Since the launch of ChatGPT in 2022, Nvidia stock has risen 12-fold as the AI frenzy propelled the S&P 500 to all-time highs, sparking debate over whether frothy tech valuations could lead to the next big bubble.
The new milestone, which comes just three months after Nvidia surpassed the $4 trillion mark, would exceed the entire value of the cryptocurrency market.
“Nvidia reaching a $5 trillion market cap is more than a milestone; it’s a statement, as Nvidia has gone from being a chip maker to being an industry creator,” said Matt Britzman, senior equity analyst at Hargreaves Lansdown, who owns shares in the company.

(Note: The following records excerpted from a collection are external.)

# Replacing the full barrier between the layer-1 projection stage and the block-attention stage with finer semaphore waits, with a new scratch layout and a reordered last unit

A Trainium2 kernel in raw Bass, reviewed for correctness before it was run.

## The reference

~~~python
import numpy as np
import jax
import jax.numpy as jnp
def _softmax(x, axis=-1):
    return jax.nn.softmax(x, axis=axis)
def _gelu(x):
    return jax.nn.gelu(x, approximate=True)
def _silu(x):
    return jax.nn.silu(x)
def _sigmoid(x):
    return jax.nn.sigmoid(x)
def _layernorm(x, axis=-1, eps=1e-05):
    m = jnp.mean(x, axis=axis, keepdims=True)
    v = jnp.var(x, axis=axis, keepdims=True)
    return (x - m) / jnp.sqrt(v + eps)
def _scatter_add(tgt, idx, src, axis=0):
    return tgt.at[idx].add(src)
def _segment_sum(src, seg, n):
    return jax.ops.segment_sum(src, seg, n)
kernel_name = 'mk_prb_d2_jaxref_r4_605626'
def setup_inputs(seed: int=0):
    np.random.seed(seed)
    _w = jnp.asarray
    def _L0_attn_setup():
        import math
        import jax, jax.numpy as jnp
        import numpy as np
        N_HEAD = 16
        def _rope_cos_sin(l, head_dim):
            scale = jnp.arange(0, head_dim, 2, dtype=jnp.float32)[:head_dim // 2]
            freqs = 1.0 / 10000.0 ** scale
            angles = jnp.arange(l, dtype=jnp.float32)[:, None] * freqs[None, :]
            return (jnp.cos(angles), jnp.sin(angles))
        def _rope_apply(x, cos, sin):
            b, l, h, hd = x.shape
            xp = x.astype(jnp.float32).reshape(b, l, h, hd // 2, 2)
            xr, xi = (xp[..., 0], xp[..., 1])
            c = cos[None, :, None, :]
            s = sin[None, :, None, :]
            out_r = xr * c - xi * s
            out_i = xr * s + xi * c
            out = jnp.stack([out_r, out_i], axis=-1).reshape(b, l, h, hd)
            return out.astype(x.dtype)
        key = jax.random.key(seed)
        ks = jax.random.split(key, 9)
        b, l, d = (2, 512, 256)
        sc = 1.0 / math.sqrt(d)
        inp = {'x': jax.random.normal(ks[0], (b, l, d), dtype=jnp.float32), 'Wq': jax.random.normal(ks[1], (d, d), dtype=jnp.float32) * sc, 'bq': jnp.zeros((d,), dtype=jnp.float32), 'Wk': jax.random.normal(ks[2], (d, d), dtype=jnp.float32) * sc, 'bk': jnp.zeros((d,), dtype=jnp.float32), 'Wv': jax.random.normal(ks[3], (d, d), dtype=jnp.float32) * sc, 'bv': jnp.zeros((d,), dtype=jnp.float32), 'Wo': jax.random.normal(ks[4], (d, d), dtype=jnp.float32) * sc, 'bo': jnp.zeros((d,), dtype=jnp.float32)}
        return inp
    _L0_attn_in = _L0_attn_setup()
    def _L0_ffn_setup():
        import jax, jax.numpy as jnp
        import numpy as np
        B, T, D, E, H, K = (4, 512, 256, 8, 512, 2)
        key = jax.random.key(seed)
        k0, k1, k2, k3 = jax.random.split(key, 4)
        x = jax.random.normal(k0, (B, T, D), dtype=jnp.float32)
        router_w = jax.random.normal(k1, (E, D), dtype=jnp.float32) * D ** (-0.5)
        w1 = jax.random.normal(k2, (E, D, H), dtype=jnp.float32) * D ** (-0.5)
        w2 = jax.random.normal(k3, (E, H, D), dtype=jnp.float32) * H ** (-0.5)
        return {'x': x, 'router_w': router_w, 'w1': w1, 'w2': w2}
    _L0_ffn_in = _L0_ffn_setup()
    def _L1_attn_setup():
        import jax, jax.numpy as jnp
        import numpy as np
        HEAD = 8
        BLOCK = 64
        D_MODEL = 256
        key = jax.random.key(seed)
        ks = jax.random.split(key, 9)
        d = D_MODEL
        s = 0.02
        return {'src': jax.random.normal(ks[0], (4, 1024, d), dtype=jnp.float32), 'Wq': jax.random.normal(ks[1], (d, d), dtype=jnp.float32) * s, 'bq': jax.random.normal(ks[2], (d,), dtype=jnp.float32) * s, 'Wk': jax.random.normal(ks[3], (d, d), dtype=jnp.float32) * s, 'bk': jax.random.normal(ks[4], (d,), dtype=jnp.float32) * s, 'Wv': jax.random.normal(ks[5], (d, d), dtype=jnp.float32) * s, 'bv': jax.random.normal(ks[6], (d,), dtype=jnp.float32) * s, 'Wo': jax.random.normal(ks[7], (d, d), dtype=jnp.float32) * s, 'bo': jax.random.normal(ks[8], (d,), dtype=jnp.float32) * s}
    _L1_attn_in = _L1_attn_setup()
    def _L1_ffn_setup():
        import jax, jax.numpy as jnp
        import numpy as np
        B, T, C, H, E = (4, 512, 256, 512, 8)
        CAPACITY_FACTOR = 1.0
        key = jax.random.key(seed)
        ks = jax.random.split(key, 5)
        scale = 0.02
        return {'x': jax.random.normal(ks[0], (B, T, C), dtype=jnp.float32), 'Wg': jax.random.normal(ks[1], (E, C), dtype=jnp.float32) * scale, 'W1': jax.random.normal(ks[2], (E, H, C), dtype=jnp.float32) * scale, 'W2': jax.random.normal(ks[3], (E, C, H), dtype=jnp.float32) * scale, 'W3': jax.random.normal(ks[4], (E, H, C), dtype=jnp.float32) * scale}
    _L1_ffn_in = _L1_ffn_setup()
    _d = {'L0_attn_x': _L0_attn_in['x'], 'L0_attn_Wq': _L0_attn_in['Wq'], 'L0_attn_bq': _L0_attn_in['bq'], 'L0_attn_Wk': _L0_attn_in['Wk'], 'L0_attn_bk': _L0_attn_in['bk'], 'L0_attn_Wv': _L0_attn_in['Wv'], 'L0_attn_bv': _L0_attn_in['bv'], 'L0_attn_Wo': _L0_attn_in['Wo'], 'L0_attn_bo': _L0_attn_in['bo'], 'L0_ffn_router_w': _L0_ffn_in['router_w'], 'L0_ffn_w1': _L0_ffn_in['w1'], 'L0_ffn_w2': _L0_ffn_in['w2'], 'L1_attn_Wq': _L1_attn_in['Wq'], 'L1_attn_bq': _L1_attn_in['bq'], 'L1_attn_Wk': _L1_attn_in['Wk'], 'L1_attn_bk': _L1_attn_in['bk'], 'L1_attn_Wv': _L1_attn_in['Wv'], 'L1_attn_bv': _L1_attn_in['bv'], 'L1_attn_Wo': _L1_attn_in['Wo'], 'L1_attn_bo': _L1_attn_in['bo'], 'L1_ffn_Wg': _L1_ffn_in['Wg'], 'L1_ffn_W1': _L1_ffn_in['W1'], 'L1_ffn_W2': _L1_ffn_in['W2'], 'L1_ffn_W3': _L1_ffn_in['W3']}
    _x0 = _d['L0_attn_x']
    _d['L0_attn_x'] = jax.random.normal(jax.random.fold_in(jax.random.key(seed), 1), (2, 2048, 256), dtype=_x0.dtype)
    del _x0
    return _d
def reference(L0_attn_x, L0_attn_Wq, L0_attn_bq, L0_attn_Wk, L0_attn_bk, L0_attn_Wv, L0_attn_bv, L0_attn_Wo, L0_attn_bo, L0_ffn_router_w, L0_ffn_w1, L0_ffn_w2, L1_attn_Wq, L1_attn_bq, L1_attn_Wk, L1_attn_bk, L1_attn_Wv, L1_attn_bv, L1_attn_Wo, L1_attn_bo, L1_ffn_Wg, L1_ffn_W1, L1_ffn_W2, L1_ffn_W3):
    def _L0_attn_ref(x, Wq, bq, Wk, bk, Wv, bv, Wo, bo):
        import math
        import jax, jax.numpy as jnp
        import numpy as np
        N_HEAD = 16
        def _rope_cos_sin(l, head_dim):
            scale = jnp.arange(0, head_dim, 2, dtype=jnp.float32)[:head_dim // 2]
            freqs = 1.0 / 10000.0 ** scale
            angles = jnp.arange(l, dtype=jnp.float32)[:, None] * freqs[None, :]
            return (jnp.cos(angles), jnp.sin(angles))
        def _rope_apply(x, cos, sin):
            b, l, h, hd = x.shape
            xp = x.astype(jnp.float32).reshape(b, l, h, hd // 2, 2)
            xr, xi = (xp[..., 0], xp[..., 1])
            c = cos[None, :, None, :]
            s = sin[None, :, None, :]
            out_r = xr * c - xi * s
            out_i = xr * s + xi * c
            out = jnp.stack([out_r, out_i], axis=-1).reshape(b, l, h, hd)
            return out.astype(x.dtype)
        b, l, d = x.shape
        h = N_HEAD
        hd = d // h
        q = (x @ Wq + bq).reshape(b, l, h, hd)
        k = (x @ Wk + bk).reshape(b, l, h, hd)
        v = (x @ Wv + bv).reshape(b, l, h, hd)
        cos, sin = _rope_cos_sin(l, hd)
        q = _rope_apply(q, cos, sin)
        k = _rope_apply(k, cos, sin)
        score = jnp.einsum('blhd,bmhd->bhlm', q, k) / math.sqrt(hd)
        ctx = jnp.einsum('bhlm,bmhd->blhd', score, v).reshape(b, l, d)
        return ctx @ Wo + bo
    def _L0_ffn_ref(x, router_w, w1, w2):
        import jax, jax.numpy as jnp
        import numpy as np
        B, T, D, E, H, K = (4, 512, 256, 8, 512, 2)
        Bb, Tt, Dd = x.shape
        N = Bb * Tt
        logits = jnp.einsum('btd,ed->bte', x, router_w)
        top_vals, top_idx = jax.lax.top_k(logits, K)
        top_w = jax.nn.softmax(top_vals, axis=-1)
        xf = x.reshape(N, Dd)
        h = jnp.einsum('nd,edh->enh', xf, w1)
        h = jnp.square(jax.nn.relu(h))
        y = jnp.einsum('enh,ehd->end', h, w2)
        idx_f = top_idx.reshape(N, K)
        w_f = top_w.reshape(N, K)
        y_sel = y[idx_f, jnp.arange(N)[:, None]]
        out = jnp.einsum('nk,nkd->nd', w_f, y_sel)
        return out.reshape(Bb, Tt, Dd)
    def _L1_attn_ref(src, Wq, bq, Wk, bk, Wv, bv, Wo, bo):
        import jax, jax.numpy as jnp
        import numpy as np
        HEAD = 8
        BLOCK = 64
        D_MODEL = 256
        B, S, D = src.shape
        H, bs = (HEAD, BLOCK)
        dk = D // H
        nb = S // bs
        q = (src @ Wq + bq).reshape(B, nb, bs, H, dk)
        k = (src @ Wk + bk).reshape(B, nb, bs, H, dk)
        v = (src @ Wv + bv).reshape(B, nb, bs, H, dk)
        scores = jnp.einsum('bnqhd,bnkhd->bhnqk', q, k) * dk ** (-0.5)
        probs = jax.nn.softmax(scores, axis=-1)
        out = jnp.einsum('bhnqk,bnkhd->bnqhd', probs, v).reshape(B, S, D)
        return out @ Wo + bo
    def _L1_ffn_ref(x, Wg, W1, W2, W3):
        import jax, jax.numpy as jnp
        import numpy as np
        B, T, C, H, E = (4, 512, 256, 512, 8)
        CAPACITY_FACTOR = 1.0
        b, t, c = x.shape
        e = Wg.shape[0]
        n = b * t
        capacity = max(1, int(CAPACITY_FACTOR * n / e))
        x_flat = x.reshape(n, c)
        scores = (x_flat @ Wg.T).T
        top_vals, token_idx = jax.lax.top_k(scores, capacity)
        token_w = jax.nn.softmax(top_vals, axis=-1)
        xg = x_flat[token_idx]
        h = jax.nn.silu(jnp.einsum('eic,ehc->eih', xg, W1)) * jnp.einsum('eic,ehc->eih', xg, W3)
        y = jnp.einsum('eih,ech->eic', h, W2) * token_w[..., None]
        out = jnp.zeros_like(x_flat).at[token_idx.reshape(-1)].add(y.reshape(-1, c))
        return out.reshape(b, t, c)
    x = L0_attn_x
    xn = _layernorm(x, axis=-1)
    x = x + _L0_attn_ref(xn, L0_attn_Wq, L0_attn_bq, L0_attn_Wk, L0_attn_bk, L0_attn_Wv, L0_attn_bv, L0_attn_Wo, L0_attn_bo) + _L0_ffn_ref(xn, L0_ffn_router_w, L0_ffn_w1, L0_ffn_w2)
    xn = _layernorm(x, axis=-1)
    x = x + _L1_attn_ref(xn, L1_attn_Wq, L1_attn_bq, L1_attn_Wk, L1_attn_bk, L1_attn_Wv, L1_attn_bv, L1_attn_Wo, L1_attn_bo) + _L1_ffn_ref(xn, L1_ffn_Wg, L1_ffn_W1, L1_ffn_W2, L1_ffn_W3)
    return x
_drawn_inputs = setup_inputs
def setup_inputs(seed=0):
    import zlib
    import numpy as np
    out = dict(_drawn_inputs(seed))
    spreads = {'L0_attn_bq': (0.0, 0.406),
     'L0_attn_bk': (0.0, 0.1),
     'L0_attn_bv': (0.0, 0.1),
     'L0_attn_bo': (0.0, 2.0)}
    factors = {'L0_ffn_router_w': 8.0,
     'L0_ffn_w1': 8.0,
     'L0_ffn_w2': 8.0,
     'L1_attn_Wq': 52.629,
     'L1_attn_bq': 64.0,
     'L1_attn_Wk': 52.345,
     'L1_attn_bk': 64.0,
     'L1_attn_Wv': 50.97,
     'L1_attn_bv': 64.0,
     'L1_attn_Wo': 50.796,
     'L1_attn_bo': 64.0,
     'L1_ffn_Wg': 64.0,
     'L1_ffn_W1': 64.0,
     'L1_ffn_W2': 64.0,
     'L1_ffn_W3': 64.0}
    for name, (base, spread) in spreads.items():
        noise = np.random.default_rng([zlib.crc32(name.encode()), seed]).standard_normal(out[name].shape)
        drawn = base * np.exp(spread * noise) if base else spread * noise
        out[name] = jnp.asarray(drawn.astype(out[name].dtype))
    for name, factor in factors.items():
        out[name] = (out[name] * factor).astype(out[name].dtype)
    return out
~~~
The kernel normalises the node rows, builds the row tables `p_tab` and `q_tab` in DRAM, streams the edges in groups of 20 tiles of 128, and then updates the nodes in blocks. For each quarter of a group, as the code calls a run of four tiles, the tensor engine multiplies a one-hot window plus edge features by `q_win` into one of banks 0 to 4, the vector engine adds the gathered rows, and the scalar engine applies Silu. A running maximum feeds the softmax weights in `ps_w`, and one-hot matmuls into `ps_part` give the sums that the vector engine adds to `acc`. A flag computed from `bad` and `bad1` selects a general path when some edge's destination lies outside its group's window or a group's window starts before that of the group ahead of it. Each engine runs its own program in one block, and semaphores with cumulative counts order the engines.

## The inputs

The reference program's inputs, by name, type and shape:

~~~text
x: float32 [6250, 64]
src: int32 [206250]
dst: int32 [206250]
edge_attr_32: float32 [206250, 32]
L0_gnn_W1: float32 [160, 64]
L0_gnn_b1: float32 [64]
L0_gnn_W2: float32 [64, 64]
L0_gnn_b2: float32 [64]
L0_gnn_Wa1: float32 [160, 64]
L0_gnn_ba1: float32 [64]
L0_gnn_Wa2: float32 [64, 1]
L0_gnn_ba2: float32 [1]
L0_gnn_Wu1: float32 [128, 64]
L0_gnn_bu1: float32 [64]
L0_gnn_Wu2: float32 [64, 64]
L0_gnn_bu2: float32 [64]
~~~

“The market continues to underestimate the magnitude of the opportunity and Nvidia remains one of the best ways to address AI.”
After a series of recent announcements solidified its dominance in the AI race, shares of the Santa Clara, California-based company ended Wednesday’s session up 3% at $207.04, giving it a market value of $5.03 trillion.
Huang announced $500 billion in orders for AI chips on Tuesday and said he plans to build seven supercomputers for the US government.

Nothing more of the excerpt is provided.